In 2006, Sampo Group announced a historic divestment, selling its banking operations, known as Sampo Bank, to the Danish Danske Bank for over €4 billion (US$4.5 billion). This sale allowed Sampo to focus on its insurance business, with the proceeds invested in shares of Nordea, the largest bank in the Nordic region, until Sampo sold its entire holding in Nordea in April 2022.

On 29 March 2023 the Board proposed a demerger of Sampo plc by separating Mandatum from Sampo. The Annual General Meeting approved the demerger plan on 17 May 2023. The partial demerger of Sampo plc became effective on 1 October 2023.

In June 2024 Sampo announced its decision to make a recommended, best and final public exchange offer to acquire all of the outstanding shares in Topdanmark not already owned by Sampo. The preliminary result of the offer was announced on 10 September 2024 and the final result on 16 September 2024. Sampo considered all conditions satisfied and completed the offer. The compulsory acquisition of the remaining Topdanmark minority shares was completed on 25 October 2024.

== Structure ==
Nowadays, Sampo Group consists of the parent company Sampo plc and the customer brands:

- If, which is the largest P&C insurer in the Nordic Countries;
- the Danish P&C insurance company Topdanmark and
- P&C insurer Hastings in the UK.

Through its customer brands, Sampo operates in Finland, Sweden, Norway, Denmark, Baltic countries, and the UK.

== Board of Directors ==
Selected board members at the Annual General Meeting held on April 22, 2026:

- Antti Mäkinen, Chair of the Board since 17 May 2023, Board member 2018–2021
- Risto Murto, Vice Chair of the Board since 23 April 2025, board member since 16 April 2015
- Andreas Brandstetter, board member since 22 April 2026
- Steve Langan, board member since 18 May 2022
- Sara Mella, board member since 23 April 2025
- Markus Rauramo, board member since 19 May 2021
- Astrid Stange, board member since 25 April 2024
- Annica Witschard, board member since 17 May 2023

==Shareholders==
Sampo has A shares and B shares. Sampo plc's A share has been listed on NASDAQ OMX Helsinki (former Helsinki Stock Exchange) since January 1988 and is nowadays one of the most valuable companies on Nasdaq Helsinki. Sampo is also listed on Nasdaq's exchanges in Stockholm and Copenhagen.

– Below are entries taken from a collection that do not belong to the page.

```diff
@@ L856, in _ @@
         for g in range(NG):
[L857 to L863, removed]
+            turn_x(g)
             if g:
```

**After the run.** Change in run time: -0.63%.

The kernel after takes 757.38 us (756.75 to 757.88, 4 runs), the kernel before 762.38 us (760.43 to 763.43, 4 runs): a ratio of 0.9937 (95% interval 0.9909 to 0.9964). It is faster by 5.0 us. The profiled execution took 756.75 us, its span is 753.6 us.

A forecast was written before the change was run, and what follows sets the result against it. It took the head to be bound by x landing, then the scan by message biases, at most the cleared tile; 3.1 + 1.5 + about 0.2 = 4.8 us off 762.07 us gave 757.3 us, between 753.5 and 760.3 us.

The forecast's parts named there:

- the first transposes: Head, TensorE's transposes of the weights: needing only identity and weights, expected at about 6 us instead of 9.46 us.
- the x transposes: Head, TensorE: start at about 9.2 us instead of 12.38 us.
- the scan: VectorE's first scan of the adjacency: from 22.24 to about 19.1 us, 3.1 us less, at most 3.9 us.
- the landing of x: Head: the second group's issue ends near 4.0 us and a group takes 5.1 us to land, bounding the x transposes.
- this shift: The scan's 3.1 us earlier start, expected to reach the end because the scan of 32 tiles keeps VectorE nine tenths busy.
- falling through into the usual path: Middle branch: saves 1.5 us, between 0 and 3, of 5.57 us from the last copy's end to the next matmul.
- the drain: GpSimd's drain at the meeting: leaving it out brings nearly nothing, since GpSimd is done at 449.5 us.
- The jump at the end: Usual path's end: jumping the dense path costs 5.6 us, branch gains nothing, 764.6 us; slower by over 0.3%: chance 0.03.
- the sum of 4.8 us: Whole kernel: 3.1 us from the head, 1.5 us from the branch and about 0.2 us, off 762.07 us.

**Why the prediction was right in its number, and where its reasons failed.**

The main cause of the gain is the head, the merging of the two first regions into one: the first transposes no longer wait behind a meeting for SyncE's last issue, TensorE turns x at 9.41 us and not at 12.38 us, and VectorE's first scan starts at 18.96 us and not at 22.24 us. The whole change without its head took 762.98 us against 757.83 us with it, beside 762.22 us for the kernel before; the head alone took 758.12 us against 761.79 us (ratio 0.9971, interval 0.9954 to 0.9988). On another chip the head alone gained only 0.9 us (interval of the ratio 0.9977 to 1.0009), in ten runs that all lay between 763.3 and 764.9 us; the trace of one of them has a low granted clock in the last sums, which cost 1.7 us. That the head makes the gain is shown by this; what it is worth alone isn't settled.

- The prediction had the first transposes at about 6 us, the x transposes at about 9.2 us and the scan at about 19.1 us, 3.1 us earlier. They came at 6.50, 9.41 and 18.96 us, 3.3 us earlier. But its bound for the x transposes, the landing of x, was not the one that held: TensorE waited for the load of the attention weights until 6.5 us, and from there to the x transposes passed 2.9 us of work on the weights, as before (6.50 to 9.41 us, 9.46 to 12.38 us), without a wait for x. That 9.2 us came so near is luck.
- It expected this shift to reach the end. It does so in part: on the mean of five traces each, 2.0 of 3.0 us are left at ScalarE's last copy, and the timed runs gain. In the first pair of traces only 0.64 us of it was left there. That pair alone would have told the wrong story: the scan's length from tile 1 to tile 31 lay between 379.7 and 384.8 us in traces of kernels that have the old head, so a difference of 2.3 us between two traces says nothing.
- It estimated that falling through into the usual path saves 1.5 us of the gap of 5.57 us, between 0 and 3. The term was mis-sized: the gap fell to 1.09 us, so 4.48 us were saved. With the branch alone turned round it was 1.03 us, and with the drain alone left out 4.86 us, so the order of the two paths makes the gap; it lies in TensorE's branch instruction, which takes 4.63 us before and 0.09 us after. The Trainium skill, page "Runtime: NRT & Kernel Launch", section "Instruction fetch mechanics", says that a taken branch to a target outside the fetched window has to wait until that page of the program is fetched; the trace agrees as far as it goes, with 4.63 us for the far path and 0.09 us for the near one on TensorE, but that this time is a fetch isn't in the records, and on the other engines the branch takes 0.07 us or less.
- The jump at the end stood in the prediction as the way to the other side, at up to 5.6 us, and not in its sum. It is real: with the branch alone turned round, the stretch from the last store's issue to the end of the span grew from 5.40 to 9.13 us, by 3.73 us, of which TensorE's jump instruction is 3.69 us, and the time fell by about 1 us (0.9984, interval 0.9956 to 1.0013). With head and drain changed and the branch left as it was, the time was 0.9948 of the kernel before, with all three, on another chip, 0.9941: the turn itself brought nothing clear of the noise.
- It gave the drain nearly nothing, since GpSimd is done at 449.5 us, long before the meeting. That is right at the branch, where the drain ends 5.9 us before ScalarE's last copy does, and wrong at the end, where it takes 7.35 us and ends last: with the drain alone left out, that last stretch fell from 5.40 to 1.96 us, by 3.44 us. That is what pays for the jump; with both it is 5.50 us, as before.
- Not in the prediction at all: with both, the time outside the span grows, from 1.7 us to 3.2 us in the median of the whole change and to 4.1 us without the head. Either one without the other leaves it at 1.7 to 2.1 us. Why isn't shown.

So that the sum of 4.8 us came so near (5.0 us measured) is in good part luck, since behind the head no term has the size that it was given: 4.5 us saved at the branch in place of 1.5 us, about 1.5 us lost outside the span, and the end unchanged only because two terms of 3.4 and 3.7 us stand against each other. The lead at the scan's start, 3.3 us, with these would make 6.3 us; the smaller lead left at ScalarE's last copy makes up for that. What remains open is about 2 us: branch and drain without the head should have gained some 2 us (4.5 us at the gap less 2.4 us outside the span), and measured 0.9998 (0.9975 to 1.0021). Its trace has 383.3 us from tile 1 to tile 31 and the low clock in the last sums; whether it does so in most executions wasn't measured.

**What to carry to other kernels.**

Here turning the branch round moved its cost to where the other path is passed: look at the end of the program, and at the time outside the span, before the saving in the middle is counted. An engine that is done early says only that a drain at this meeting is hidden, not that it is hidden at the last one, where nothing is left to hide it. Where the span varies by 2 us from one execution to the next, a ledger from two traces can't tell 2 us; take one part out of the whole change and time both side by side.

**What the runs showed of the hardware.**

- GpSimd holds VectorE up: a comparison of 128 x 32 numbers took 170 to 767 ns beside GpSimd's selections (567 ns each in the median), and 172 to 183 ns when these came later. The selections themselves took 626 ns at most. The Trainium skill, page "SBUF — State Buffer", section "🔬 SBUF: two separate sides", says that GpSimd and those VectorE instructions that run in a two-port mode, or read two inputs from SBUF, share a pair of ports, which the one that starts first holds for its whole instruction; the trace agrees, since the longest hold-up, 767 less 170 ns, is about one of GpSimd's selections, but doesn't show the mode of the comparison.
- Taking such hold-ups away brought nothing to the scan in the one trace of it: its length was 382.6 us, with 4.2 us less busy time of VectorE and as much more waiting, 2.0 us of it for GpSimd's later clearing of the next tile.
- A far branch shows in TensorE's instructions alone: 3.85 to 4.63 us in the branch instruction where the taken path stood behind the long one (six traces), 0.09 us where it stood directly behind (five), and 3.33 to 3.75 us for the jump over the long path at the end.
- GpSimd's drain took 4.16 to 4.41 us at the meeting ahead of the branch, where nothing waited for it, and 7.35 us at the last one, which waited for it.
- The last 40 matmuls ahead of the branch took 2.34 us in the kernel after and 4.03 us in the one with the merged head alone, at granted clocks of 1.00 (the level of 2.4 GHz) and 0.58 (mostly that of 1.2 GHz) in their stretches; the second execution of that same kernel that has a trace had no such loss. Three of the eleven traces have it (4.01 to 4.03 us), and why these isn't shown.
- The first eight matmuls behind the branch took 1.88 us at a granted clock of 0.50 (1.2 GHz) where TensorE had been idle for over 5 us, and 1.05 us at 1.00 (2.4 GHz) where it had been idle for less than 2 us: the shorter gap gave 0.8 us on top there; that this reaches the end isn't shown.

The largest registered shareholders by number of shares (31 December 2025). The list does not include owners of nominee-registered shares.

Shareholder structure (31 December 2025)
| Name | Shares (pcs) | Percentile |
|---|---|---|
| Solidium Oy | 164,392,900 | 6.16% |
| Varma Mutual Pension Insurance Company | 111,242,100 | 4.17% |
| Ilmarinen Mutual Pension Insurance Company | 43,405,100 | 1.63% |
| Oy Lival AB | 21,160,000 | 0.79% |
| Elo Mutual Pension Insurance Company | 19,488,000 | 0.73% |

At the end of 2025, Sampo had over 195,000 shareholders. Approximately 64 per cent of shares were held by foreign and nominee registered shareholders.

== Sustainability ==
In 2017, Sampo plc published the first group-level sustainability report. In 2019, the Group joined the UN Global Compact initiative and signed the UN PRI. In addition to the group-level sustainability reporting, each individual Sampo Group company publishes their own sustainability reports annually.

==Name==

In Finnish mythology, the name "Sampo" refers to a mythical machine that creates salt, food, flour and gold out of nothing.